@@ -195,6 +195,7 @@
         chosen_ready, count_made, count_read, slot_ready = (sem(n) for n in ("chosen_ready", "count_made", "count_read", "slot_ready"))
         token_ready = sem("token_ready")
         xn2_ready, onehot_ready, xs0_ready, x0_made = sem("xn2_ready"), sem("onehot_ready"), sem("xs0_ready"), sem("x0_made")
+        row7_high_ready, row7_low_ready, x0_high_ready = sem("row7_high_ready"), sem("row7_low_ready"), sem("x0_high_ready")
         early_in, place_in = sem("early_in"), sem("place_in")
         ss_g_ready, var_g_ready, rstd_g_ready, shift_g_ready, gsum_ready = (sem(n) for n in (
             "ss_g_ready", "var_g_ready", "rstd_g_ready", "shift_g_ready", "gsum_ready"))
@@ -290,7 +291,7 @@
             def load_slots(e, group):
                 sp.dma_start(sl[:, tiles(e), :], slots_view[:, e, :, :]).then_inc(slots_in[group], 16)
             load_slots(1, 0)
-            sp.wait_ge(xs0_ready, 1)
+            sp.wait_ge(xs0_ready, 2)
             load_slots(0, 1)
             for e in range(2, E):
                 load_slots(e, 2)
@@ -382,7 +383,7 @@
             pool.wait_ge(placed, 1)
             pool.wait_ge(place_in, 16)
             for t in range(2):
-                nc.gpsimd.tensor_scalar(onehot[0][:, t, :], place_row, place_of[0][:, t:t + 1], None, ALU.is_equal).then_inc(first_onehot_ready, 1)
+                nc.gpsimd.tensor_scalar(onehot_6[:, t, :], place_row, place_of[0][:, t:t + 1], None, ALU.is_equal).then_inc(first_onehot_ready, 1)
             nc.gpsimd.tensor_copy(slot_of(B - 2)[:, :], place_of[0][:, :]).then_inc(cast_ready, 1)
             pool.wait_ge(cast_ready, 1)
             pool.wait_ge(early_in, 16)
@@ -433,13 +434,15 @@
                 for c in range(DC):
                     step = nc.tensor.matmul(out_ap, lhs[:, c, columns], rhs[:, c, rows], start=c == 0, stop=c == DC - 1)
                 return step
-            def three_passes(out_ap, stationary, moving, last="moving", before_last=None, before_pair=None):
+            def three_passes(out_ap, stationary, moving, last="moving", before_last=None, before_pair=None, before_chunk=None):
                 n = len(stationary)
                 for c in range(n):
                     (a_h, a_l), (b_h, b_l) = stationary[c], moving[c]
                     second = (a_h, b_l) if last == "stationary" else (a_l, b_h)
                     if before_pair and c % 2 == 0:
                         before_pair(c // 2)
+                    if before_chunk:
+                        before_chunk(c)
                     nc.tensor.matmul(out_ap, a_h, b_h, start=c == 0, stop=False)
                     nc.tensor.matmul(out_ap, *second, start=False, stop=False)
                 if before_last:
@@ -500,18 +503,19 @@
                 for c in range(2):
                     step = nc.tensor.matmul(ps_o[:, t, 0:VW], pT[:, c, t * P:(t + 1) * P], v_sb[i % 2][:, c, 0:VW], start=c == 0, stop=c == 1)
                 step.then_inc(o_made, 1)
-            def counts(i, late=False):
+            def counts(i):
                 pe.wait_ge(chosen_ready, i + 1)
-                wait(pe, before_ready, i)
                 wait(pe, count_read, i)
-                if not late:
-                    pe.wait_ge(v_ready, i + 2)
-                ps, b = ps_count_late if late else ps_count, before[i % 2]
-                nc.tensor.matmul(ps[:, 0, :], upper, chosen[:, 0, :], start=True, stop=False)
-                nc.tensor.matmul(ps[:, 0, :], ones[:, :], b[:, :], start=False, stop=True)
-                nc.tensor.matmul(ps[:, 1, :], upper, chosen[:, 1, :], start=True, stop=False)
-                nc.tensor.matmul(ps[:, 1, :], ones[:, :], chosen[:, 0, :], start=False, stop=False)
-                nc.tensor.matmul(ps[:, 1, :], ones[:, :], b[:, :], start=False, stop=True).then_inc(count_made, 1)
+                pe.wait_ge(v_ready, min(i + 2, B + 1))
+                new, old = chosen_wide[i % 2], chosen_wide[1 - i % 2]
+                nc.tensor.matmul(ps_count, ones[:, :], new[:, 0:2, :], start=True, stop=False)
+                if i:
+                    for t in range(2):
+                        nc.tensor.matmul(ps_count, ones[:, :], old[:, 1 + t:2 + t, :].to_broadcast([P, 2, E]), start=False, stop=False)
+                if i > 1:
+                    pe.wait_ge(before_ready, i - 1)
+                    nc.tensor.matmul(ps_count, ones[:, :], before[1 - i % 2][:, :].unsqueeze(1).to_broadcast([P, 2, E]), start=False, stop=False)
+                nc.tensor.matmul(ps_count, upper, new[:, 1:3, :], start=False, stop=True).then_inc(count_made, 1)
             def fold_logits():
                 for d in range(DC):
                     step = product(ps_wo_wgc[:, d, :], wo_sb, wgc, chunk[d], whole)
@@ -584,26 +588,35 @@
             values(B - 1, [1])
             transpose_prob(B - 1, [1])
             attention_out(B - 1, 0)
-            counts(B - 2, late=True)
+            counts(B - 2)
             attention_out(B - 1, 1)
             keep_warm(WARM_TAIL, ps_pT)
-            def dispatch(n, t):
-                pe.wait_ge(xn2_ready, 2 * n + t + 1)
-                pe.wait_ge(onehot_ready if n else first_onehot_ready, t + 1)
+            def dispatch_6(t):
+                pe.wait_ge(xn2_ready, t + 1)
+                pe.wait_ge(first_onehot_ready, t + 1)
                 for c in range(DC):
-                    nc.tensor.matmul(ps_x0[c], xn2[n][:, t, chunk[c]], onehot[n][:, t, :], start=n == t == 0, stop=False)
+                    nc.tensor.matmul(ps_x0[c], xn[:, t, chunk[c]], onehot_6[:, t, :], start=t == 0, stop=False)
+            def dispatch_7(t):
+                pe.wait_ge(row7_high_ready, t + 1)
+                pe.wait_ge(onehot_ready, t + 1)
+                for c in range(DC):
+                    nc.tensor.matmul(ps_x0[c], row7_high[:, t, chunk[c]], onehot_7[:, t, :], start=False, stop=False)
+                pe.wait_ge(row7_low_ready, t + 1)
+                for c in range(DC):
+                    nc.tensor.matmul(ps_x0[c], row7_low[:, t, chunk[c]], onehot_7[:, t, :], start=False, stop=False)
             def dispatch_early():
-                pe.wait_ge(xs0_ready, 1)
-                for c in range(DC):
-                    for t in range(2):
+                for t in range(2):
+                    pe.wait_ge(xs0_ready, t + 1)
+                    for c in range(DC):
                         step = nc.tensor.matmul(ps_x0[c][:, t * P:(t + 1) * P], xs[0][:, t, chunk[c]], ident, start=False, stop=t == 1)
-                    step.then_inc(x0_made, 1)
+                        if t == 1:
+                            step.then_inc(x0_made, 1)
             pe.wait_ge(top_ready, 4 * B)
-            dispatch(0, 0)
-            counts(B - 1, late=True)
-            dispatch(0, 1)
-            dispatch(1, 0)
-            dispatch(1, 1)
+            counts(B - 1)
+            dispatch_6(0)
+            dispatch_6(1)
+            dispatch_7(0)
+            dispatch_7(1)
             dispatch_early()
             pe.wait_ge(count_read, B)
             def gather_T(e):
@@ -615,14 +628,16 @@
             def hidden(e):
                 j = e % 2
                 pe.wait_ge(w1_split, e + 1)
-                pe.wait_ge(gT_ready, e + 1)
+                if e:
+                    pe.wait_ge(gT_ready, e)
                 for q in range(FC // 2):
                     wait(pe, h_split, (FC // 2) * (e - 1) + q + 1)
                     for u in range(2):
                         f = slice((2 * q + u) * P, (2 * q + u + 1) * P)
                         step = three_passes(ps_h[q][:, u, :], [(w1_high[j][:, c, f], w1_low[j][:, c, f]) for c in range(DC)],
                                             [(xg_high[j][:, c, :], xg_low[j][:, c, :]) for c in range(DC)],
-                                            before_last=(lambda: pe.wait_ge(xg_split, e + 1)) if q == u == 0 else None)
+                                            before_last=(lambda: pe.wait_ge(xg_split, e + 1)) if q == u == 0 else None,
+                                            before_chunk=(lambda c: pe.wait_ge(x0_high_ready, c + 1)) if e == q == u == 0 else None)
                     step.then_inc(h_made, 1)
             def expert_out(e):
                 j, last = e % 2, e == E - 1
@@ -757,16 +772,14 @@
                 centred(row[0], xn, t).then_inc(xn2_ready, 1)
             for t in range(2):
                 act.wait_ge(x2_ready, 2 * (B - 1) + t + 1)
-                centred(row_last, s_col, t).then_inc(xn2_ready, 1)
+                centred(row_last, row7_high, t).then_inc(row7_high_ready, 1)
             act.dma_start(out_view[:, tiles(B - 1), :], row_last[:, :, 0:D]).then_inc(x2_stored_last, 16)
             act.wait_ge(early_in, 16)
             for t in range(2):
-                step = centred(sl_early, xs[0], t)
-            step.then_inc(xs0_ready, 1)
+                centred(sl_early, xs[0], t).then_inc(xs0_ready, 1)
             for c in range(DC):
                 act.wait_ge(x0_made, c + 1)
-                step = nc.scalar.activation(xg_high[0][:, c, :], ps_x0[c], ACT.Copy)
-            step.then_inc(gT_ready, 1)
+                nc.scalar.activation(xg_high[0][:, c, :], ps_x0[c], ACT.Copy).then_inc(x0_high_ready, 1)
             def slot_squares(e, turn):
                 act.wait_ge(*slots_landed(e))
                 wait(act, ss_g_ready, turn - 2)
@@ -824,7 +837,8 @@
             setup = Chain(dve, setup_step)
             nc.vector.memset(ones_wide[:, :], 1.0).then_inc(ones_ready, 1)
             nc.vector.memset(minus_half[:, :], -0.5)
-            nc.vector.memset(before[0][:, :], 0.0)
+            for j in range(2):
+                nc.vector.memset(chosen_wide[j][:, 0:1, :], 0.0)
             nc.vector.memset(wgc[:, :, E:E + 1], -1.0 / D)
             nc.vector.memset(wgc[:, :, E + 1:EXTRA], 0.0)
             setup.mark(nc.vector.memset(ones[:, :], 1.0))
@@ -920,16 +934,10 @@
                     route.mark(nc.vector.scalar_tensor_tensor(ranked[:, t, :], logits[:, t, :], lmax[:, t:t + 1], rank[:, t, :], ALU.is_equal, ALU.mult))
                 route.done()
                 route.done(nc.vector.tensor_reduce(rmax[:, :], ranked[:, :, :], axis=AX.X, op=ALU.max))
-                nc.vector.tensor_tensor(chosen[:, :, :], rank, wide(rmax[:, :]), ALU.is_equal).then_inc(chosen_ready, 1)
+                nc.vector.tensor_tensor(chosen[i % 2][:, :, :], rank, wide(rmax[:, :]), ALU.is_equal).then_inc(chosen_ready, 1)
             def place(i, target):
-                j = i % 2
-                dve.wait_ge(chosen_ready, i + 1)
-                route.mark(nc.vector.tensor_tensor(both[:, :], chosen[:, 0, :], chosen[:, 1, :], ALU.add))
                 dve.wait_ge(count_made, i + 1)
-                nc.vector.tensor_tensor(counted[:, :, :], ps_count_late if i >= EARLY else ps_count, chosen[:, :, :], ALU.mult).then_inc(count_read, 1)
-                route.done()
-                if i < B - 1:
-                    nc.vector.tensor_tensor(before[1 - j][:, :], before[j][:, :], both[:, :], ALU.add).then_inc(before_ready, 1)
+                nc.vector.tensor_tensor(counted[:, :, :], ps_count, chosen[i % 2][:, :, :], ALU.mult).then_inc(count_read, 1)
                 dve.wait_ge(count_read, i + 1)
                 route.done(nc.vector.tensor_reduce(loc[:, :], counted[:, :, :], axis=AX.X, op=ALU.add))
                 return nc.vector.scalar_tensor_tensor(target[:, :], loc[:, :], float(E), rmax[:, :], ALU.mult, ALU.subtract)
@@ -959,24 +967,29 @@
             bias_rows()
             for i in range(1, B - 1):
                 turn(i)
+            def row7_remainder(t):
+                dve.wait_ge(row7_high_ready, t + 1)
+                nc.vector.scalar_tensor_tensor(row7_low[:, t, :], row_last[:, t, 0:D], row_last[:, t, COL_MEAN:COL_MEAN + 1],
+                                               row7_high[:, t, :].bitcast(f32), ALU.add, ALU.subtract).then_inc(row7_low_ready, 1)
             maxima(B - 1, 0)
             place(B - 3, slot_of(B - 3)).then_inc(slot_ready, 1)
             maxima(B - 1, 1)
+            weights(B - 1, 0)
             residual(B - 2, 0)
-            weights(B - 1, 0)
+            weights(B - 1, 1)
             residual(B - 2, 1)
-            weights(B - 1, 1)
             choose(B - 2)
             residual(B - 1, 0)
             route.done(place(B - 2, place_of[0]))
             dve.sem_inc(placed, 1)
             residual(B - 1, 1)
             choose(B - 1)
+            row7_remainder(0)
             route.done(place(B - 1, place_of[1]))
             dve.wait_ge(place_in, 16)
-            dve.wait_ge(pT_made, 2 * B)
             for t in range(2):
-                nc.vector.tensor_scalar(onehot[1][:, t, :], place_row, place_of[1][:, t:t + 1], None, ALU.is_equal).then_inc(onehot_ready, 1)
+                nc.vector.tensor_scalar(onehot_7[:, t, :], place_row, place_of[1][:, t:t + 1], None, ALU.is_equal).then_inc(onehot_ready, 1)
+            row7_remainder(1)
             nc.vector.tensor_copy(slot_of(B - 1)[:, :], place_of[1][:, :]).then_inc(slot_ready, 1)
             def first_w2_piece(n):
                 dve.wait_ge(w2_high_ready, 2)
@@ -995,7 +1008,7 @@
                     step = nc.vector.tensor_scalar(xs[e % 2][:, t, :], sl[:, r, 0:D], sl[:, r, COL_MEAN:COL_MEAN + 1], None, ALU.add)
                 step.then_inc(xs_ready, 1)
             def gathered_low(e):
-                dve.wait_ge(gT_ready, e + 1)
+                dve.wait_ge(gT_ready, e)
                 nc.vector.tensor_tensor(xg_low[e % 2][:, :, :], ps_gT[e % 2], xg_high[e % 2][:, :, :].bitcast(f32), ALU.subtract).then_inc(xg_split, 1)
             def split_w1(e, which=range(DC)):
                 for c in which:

---

What needs to be done ▸
Among the lines above, which contain the word "residual"? Copy every one.

Exercise solution ▸
             residual(B - 2, 0)
             residual(B - 2, 1)
             residual(B - 1, 0)
             residual(B - 1, 1)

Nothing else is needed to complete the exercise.